Pour un achat de prestation numérique, exigez toujours le même socle, quel que soit le discours : périmètre écrit, livrables datés, engagement de disponibilité si le prestataire héberge, procédure de sauvegarde et de restauration testée, délai d’intervention en cas d’incident, réversibilité documentée et propriété des accès à votre nom. Ce socle protège mieux que n’importe quelle option présentée comme indispensable.
Vérifiez aussi le volet données personnelles, souvent traité trop vite. Demandez si un sous-traitant traite des données pour votre compte, où sont hébergées ces données, quelle est la durée de conservation, et si un contrat de sous-traitance conforme au cadre européen est prévu. La CNIL publie une documentation publique sur ces obligations : elle constitue une référence commune que vous pouvez opposer à toute proposition.
Côté budget, appliquez une règle simple : ne signez jamais une dépense non prévue le jour même du rendez-vous. Demandez la proposition écrite, laissez passer quarante-huit heures, et faites chiffrer la même demande par un autre prestataire. Si l’offre initiale n’est plus valable après deux jours, c’est un signal en soi, pas une bonne affaire perdue.

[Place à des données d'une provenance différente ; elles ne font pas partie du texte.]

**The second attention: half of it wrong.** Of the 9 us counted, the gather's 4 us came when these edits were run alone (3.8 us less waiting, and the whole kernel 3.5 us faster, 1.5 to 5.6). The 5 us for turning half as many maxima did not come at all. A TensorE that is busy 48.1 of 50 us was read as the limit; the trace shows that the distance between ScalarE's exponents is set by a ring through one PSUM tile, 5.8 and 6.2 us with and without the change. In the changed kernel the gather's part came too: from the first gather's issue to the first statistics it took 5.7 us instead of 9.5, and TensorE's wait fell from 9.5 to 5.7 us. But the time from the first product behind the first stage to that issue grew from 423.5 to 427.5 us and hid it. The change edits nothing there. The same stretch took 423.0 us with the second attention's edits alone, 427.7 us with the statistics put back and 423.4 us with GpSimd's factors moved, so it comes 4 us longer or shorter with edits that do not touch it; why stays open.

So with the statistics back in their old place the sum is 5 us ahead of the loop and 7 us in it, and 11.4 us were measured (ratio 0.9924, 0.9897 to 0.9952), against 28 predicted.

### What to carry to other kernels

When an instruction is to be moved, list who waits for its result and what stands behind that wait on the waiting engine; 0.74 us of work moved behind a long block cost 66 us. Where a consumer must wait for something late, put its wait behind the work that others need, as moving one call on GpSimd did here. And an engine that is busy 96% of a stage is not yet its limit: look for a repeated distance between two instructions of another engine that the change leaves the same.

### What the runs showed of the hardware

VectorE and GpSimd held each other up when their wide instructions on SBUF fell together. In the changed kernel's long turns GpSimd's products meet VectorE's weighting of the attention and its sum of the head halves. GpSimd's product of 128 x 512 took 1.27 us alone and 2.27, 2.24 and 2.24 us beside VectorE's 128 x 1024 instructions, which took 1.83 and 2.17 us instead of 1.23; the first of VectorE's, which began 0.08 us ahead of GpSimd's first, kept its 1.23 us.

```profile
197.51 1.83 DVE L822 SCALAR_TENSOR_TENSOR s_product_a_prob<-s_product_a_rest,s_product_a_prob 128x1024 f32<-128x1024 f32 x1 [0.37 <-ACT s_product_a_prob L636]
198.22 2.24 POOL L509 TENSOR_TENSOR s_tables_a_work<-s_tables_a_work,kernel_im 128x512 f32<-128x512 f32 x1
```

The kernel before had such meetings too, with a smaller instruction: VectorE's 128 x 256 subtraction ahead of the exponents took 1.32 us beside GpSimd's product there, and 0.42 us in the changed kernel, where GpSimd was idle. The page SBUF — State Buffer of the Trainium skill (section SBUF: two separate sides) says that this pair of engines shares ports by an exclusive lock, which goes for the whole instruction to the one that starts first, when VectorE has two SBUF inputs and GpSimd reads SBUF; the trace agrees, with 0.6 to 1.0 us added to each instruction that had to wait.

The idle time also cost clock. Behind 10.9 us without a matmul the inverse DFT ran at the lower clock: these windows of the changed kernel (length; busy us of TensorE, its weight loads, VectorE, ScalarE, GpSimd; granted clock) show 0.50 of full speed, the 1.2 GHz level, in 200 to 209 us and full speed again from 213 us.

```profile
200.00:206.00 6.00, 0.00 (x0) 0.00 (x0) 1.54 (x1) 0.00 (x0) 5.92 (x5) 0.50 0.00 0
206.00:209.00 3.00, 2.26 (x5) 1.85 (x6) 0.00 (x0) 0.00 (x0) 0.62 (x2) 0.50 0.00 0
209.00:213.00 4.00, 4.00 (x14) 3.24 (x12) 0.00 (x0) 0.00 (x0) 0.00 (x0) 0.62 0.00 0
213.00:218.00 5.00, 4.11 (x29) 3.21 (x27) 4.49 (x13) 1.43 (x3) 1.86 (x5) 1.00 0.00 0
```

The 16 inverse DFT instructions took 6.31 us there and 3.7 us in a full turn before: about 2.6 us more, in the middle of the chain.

Enfin, gardez en tête que l’argument inverse existe aussi : la promesse d’une IA qui réglerait seule votre acquisition. Les deux discours, la peur et la solution miracle, se traitent avec la même méthode. Demandez ce qui est livré, par qui, en combien de jours, comment cela se mesure et ce que vous conservez si vous partez. Ces cinq réponses tiennent sur une page et suffisent à comparer sérieusement plusieurs agences.
Questions fréquentes
Que traite la dépêche de Libération ?
D’après son titre, elle porte sur le marketing de la peur employé par des géants de la tech autour des IA dites hackeuses. Le détail de son analyse n’est pas repris ici.
Comment réagir face à une proposition qui joue sur l’urgence ?
Demandez la source publique de l’affirmation, exigez une proposition écrite et faites chiffrer le même besoin par un second prestataire avant toute signature.
Quelles clauses minimales exiger dans un contrat numérique ?
Périmètre écrit, livrables datés, procédure de sauvegarde et de restauration, délai d’intervention, réversibilité documentée, propriété des accès et contrat de sous-traitance conforme si des données personnelles sont traitées.